● Task item
The word "bias" may appear in some of the lines below. State how many lines contain it, and write only that number.

● Material for this task
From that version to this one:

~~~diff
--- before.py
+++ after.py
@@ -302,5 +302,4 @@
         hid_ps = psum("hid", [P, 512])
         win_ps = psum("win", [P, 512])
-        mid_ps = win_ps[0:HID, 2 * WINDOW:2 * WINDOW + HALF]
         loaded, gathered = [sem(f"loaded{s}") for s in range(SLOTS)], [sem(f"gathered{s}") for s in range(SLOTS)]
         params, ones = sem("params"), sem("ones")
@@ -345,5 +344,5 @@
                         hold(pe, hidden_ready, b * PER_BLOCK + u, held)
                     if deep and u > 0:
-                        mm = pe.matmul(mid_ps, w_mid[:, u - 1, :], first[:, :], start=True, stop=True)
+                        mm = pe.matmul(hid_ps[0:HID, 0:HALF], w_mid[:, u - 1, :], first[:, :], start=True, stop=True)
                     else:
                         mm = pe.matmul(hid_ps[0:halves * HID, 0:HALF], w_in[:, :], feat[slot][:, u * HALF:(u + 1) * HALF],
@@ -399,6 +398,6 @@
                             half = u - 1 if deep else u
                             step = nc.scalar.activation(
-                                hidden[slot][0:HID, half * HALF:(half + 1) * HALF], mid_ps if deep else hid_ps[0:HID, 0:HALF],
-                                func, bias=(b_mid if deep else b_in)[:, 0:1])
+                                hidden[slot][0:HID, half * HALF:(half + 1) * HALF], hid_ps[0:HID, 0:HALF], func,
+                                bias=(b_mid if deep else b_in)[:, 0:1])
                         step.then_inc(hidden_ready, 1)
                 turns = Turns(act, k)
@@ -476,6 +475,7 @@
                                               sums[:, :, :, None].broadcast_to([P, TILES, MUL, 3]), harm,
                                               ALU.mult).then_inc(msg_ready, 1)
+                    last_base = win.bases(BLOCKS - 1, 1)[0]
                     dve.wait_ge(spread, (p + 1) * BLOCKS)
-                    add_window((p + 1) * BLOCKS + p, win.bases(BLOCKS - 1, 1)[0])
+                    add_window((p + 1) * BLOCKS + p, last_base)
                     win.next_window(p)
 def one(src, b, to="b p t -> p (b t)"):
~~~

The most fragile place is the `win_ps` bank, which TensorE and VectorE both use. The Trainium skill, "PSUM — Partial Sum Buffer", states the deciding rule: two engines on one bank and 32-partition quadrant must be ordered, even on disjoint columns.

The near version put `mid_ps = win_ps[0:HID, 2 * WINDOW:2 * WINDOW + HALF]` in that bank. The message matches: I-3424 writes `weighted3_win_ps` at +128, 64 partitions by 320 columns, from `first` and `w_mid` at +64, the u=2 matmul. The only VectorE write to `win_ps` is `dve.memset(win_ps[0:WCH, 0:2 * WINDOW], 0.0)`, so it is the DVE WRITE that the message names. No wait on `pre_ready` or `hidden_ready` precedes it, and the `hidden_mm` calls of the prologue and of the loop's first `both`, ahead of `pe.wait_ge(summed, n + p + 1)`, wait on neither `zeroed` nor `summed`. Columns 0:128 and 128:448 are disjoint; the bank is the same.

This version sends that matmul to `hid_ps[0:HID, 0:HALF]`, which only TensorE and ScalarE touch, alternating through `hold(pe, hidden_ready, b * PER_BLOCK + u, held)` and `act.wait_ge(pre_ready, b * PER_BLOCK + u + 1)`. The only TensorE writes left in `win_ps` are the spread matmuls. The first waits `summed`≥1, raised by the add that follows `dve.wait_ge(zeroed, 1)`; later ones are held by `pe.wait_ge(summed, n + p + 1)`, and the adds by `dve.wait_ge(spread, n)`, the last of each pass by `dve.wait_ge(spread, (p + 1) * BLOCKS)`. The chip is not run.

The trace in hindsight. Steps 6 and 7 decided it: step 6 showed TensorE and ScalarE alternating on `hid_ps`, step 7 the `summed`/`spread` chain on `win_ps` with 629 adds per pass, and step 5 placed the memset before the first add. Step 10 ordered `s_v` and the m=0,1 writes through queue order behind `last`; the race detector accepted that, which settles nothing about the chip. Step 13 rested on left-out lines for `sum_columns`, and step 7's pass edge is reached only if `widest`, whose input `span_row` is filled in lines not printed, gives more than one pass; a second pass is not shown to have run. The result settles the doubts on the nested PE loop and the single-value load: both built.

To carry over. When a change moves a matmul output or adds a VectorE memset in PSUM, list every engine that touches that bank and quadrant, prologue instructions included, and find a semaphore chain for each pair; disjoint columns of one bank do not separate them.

● Solution to the exercise
2